Siebel would have long gone, but Oracle has saved it. Previously major implementations of Siebel were in US and Europe, now it has gained market in Asia and Middle East, due to strong presence of Oracle.
I’ve found an organisation called Servage who apparently have a groundbreaking service. It’s always hard to tell whether something is going to take off, especially with so much hype but the landing page looks cool! http://www.servage.com/. Have checked out their Twitter page (twitter.com/totalcloud)but seems they are waiting for the launch before tweeting their own news…..
I have a requirement please suggest CRM and expected cost.
1. Telecommunication implementation which has 30+ million active subscribers.
2. Offers Mobile (Primary) + Landline, GPRS, GSM, Broadband and other.
3. Every Technical Element in Physical network is managed by Order Management in CRM.
4. Billing System is integrated with CRM in Real time.
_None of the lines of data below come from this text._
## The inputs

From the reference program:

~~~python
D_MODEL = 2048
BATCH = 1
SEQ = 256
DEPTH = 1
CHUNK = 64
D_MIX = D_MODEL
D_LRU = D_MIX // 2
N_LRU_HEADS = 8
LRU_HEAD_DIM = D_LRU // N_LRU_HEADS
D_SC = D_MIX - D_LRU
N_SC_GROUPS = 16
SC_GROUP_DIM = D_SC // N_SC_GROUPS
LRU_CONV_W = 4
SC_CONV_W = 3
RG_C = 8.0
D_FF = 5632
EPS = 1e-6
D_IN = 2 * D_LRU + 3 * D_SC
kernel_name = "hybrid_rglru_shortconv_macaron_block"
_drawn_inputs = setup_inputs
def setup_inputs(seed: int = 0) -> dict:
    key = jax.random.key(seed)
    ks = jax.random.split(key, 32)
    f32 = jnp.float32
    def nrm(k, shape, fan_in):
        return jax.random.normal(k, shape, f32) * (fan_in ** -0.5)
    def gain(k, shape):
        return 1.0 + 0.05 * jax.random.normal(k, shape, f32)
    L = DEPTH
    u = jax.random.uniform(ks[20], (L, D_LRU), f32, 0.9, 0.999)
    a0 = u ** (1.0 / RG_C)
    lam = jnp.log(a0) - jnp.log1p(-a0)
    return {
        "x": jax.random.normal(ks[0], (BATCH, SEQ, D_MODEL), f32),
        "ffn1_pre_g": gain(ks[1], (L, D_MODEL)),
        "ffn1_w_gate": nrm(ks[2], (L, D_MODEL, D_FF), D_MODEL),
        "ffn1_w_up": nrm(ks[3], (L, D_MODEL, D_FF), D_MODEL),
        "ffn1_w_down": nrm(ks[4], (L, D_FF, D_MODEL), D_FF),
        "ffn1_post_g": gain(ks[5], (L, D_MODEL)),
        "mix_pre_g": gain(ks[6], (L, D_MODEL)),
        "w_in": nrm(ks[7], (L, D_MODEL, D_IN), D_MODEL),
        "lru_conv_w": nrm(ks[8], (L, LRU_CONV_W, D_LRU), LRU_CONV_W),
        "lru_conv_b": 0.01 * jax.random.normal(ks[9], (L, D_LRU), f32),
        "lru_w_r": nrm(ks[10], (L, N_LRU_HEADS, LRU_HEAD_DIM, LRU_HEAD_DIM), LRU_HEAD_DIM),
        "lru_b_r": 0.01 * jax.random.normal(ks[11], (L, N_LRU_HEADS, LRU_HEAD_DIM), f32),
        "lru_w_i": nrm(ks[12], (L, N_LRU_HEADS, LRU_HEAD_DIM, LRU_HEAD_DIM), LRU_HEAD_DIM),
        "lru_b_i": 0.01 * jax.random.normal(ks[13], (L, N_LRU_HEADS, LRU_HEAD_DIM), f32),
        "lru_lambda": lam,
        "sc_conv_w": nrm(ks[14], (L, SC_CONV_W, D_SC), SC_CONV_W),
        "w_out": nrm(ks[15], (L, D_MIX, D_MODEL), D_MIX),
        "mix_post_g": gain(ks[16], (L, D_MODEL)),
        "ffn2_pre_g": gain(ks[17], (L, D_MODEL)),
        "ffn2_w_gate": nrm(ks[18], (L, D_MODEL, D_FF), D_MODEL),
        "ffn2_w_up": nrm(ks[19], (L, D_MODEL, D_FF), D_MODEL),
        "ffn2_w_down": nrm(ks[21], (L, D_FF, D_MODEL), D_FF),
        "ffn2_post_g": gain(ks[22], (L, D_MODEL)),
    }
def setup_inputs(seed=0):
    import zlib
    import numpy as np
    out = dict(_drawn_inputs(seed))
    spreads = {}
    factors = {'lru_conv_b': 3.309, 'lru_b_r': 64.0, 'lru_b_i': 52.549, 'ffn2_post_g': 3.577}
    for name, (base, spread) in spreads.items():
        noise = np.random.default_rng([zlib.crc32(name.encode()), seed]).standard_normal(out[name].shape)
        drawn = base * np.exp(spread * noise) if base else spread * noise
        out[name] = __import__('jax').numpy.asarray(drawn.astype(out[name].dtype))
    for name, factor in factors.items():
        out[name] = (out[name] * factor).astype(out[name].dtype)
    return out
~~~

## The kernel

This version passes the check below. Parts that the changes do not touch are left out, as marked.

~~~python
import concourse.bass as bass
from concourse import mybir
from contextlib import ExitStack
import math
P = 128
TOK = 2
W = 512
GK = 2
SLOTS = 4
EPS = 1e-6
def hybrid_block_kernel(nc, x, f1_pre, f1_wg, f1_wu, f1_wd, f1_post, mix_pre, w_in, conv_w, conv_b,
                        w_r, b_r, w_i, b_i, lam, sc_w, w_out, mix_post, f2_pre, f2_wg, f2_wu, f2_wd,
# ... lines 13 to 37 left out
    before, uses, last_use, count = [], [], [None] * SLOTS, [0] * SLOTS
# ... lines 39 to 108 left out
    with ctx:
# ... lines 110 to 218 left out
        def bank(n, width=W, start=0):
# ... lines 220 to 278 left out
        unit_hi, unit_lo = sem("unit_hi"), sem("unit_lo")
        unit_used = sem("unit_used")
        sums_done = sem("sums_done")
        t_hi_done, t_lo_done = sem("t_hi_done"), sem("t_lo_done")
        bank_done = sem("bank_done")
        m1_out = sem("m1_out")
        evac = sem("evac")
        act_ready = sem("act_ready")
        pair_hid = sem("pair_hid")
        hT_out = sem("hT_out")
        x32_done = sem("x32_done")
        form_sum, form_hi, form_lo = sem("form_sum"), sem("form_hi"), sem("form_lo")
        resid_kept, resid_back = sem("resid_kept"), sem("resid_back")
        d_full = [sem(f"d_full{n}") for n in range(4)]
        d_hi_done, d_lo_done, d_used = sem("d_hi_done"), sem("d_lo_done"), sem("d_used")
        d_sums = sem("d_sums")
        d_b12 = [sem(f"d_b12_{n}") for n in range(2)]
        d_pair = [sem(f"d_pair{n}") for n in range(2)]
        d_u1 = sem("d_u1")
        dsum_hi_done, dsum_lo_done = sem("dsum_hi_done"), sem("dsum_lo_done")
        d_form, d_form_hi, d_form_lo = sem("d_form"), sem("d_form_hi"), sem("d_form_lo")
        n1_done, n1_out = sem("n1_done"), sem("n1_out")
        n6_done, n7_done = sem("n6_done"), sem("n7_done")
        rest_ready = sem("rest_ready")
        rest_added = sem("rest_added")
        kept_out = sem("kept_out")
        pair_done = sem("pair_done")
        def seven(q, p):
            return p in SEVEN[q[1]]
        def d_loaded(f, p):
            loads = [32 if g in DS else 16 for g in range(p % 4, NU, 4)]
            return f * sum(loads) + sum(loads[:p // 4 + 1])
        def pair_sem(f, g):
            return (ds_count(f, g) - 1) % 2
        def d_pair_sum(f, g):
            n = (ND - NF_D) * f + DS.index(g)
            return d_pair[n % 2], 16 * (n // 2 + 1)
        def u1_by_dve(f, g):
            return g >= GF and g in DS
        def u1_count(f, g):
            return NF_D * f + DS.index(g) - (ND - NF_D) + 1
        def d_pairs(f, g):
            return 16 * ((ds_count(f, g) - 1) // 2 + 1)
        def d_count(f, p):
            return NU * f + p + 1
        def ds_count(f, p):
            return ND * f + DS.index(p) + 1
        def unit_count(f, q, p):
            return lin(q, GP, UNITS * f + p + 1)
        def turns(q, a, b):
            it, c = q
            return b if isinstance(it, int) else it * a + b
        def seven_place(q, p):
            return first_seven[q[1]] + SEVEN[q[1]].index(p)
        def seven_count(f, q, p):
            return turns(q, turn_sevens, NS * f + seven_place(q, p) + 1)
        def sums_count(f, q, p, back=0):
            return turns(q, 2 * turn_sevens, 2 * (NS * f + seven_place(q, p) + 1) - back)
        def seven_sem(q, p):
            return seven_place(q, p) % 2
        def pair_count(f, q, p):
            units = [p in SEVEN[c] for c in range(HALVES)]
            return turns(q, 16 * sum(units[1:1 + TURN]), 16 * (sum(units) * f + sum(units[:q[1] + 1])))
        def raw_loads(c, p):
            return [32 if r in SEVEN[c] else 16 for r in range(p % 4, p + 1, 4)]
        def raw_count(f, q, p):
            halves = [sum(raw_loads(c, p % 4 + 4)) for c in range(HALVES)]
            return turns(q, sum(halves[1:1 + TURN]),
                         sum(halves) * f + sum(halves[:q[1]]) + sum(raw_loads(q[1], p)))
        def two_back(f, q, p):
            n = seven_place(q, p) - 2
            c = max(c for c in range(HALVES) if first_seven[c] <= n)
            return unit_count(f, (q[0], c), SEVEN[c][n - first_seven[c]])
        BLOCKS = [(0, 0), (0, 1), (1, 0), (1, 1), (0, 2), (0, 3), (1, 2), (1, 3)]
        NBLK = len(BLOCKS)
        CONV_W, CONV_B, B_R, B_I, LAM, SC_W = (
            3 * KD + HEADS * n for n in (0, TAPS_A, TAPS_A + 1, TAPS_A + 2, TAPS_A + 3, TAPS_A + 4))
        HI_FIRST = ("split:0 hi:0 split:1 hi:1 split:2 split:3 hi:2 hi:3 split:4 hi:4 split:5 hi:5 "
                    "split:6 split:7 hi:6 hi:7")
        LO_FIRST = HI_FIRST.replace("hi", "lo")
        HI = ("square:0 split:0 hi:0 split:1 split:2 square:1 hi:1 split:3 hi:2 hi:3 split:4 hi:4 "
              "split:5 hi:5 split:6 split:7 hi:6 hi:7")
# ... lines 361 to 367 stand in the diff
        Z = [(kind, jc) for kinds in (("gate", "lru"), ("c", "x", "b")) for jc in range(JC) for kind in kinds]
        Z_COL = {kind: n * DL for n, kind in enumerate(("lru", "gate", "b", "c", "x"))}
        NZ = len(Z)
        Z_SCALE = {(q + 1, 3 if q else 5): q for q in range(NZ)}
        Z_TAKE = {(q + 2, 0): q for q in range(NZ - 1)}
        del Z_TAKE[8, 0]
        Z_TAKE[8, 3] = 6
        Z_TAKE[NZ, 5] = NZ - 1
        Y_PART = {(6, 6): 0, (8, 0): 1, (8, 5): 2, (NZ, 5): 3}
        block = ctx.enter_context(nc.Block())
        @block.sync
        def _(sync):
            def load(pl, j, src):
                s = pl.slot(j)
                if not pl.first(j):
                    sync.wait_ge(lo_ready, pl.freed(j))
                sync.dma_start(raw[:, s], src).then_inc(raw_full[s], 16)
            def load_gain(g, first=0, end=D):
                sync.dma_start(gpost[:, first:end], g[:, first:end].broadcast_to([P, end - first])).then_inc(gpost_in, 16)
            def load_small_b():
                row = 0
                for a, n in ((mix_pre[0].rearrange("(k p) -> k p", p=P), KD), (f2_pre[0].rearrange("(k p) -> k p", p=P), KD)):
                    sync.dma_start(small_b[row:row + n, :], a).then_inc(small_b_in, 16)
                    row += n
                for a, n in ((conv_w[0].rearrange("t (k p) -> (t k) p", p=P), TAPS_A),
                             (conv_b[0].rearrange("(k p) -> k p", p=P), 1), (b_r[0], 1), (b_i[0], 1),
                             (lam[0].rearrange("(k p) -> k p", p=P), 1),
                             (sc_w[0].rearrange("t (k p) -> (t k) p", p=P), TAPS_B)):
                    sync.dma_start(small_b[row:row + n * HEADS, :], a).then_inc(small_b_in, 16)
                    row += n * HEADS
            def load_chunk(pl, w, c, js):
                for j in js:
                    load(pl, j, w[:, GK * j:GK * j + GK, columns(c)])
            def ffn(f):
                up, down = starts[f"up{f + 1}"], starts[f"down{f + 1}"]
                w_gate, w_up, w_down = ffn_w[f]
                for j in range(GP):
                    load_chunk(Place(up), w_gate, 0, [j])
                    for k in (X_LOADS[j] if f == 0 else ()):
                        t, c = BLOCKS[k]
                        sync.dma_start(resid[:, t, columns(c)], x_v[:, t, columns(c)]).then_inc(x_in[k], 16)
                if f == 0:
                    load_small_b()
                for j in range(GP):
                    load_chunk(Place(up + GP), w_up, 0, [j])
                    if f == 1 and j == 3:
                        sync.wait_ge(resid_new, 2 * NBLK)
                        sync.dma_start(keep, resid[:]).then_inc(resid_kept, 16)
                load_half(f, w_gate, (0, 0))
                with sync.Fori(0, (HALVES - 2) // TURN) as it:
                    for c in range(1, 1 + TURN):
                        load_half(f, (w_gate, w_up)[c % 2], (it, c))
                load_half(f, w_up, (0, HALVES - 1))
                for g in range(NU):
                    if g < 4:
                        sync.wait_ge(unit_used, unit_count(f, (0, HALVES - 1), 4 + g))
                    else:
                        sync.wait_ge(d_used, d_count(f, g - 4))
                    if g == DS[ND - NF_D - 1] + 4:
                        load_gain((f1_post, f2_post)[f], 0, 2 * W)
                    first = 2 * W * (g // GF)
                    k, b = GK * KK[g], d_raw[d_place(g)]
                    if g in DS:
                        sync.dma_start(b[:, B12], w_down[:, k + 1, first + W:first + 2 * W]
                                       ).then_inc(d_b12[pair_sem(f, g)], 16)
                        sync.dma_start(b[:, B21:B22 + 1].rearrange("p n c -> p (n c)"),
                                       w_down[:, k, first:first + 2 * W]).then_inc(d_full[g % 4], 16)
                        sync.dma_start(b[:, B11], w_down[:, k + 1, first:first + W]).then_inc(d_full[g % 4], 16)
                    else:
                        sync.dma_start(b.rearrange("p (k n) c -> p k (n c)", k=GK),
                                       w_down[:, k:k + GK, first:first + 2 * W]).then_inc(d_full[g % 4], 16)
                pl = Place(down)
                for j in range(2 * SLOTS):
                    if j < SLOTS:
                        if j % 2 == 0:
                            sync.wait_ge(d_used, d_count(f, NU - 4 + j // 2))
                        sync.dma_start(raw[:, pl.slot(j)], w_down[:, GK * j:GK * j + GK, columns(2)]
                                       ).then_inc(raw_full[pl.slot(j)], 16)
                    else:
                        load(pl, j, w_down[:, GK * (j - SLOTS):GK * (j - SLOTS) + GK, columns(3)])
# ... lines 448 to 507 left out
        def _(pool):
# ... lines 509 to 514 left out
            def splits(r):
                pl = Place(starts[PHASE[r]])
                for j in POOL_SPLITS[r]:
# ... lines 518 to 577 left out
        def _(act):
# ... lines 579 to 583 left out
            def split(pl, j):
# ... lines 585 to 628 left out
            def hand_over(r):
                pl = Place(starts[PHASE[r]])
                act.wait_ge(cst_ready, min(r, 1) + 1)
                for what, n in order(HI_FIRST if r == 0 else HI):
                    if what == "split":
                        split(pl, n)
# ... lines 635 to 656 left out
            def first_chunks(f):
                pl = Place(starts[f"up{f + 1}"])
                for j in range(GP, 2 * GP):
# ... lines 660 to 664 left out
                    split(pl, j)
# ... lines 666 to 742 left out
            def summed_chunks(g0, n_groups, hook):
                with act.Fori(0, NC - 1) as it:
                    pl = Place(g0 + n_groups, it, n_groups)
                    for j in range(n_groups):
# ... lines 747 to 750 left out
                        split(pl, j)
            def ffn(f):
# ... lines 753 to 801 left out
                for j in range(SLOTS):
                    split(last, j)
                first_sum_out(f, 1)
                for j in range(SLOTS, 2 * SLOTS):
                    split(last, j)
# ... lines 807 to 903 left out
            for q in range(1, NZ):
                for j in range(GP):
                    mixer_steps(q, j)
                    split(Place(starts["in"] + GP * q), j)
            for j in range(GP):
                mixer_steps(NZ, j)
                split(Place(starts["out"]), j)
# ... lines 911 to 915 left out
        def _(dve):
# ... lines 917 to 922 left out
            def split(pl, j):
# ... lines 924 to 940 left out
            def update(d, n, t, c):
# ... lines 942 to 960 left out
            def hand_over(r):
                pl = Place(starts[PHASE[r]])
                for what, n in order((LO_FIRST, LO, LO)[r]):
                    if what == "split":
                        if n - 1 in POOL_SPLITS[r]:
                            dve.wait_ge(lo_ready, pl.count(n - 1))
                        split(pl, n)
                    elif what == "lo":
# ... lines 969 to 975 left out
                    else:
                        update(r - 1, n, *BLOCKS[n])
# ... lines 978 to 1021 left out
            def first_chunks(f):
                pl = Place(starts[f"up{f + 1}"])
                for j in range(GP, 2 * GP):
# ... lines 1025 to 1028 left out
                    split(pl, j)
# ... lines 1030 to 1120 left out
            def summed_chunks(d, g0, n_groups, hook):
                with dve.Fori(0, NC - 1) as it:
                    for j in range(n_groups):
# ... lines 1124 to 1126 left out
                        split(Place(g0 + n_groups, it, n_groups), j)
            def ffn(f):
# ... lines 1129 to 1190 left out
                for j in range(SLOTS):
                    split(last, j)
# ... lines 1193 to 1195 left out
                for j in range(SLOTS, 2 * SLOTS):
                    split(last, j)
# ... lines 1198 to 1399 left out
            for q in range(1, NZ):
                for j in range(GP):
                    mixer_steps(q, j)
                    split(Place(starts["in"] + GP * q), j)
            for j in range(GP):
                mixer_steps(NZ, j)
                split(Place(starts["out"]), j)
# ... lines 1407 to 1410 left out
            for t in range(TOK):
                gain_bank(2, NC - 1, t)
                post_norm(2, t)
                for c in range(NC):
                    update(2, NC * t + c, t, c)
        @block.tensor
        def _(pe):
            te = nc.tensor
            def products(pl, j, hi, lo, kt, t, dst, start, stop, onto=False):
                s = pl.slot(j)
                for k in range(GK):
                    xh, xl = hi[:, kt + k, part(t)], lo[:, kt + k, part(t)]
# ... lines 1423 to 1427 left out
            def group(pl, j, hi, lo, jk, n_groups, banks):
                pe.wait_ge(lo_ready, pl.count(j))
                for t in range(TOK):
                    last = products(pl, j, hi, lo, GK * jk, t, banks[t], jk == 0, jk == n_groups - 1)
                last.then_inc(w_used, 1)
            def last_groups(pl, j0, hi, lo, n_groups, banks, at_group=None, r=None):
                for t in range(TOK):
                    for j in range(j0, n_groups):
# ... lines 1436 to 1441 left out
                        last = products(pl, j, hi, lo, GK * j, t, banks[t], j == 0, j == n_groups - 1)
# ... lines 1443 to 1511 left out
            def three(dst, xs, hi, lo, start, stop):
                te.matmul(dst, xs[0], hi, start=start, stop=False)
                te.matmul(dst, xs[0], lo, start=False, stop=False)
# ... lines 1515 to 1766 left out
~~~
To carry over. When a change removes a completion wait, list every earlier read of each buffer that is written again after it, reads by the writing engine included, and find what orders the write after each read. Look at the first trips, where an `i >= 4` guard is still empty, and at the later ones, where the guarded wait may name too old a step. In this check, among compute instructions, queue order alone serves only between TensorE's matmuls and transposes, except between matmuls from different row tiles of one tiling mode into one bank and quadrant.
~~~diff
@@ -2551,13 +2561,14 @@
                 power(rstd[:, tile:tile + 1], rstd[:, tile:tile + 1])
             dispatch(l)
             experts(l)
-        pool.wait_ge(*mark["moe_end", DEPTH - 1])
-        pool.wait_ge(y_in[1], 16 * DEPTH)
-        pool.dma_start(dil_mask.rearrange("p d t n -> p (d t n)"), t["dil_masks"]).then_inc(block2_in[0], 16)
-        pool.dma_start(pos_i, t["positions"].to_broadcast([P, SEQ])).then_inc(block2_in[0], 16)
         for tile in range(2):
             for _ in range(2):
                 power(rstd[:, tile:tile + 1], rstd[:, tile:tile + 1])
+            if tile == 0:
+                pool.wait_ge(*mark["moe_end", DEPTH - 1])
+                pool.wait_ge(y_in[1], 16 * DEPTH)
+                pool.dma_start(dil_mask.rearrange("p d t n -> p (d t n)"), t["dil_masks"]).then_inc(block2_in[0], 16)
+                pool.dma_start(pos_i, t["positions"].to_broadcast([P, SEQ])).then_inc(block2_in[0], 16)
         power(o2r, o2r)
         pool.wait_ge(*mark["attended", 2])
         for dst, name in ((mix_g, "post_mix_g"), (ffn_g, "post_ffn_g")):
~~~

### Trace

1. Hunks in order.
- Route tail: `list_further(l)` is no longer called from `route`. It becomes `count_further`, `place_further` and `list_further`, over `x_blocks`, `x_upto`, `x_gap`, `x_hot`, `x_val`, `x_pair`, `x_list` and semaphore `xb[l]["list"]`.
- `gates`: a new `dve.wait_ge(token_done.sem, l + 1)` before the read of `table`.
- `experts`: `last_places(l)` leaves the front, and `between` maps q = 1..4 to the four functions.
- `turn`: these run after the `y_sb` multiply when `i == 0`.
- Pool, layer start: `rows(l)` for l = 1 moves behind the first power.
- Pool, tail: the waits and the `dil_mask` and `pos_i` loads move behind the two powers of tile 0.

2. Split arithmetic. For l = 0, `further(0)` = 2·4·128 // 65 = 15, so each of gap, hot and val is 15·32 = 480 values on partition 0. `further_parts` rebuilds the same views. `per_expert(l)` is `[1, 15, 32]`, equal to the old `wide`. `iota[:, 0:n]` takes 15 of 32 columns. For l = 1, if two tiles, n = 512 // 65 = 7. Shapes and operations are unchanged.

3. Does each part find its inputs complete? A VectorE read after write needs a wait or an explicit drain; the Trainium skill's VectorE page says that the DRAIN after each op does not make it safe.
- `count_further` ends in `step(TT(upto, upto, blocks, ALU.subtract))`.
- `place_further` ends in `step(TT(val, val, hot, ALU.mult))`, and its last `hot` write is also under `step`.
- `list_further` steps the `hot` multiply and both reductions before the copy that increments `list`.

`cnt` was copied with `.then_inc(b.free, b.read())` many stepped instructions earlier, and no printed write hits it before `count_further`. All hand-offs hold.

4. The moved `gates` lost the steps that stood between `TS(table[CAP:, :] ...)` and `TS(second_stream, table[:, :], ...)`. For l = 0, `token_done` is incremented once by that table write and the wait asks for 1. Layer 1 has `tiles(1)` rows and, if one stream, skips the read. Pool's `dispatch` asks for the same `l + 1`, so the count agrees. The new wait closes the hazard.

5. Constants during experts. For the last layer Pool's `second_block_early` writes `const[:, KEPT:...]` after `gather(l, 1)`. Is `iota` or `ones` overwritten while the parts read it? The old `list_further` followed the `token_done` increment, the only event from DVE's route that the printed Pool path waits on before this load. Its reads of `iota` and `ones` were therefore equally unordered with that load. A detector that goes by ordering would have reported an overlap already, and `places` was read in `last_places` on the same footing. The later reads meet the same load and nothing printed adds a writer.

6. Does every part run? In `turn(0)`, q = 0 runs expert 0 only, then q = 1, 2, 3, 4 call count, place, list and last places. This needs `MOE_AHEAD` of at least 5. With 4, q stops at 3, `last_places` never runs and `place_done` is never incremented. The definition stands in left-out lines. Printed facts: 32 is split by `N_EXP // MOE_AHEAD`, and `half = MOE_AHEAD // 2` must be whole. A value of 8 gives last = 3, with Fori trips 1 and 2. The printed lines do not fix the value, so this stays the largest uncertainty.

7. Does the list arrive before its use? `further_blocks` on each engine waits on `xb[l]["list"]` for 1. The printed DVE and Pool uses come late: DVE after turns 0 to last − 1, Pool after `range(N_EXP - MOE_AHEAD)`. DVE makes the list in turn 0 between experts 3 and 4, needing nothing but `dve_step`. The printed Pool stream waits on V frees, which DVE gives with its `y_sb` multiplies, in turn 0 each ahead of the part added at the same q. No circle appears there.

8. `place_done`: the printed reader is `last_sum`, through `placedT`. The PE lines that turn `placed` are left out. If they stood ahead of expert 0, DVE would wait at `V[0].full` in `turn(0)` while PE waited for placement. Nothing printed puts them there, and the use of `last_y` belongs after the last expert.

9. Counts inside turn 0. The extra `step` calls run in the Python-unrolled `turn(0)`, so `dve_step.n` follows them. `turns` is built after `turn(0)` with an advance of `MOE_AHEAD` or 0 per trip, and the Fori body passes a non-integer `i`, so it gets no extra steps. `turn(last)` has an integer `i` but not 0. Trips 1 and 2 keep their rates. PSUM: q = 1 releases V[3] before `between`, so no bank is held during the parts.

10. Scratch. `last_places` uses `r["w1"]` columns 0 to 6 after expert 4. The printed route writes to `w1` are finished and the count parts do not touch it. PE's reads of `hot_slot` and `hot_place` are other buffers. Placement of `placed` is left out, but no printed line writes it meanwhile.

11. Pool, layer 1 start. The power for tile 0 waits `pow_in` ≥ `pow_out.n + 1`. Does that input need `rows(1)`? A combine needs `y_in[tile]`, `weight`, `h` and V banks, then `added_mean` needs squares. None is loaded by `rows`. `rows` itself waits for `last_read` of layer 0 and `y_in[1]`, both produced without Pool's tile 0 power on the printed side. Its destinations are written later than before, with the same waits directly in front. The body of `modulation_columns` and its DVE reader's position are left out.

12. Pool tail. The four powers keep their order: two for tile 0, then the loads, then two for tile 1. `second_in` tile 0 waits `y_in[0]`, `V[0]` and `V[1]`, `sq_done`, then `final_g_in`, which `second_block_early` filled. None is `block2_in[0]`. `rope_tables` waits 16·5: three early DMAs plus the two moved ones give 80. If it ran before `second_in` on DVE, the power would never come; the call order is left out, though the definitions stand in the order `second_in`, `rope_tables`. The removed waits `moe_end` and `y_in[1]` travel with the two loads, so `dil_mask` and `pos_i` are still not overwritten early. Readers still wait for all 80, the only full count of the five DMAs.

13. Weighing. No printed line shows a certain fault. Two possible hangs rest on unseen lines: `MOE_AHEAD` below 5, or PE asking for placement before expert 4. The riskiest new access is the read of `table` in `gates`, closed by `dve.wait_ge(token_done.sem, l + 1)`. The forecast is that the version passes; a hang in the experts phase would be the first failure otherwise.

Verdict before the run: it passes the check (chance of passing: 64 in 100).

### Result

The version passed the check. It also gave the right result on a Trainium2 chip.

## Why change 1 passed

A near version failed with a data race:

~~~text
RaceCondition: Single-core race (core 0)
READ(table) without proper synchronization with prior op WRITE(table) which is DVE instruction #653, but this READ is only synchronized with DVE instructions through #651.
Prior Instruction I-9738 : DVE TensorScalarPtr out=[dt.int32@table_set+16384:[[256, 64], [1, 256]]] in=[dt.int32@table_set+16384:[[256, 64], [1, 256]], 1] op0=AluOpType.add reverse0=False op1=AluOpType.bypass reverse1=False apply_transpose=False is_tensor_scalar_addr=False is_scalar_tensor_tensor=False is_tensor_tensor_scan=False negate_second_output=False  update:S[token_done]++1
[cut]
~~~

5. Product Catalogue managed in CRM has 1000+ product combinations possible.
6. 75 k expected daily Orders
7. 1500 Customer care users with CTI integrated CRM at any instant of the day
8. CRM Database space is 8 Tera
9. Sales + Service + Marketing and Business Analytics working on same data. Data warehouse also contains network usage data (SMS/users, Calls in particular night)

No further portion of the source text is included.